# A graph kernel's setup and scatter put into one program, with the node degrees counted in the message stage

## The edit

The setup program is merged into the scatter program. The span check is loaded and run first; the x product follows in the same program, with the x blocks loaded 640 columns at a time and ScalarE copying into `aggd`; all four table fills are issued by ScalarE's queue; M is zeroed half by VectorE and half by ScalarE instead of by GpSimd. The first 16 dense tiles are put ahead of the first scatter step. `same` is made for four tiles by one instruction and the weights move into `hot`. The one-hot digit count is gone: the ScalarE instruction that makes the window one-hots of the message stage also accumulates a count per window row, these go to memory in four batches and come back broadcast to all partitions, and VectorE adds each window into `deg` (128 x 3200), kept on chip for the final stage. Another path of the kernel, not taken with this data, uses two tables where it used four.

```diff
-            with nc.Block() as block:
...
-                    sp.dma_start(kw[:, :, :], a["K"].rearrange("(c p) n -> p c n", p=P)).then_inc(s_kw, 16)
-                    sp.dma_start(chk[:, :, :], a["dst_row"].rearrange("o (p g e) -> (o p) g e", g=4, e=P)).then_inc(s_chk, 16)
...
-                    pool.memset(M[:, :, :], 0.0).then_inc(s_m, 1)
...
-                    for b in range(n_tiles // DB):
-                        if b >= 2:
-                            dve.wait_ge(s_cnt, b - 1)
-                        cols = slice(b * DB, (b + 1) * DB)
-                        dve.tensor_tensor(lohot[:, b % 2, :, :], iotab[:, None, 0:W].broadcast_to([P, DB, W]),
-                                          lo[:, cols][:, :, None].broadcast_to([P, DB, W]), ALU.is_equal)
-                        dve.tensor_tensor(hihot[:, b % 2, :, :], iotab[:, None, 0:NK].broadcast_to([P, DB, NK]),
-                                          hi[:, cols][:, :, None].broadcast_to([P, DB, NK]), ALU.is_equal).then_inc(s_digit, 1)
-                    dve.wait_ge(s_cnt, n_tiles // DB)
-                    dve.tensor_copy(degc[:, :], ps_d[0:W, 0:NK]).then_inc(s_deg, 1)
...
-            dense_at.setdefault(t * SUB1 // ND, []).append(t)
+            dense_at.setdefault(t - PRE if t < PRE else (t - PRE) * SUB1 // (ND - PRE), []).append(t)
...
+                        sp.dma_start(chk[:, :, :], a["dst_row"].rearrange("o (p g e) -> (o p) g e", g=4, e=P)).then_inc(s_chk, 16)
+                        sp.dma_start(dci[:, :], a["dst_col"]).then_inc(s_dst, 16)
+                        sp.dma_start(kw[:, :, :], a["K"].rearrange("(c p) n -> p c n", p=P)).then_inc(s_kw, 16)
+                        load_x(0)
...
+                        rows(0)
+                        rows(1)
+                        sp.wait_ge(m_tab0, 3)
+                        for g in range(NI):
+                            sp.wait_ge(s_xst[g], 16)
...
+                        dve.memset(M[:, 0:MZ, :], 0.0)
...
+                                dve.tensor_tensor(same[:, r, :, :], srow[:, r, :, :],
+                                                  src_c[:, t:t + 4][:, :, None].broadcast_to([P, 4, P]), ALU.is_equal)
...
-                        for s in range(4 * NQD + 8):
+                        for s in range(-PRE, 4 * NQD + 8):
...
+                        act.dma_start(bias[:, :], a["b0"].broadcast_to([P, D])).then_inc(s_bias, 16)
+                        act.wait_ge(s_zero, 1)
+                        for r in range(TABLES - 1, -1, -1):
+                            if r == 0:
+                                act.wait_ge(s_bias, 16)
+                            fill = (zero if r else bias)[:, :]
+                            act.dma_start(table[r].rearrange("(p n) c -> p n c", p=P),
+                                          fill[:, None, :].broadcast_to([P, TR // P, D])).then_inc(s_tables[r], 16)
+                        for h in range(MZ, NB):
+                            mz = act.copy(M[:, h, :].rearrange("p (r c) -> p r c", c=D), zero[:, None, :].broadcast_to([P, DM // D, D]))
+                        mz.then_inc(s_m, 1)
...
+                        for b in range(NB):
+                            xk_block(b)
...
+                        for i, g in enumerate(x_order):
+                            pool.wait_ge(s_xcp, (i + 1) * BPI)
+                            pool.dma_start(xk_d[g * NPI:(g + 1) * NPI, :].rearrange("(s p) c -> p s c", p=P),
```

Task requirements:
In the records above, find every line containing the word "memset" and show it.

Response to this exercise:
-                    pool.memset(M[:, :, :], 0.0).then_inc(s_m, 1)
+                        dve.memset(M[:, 0:MZ, :], 0.0)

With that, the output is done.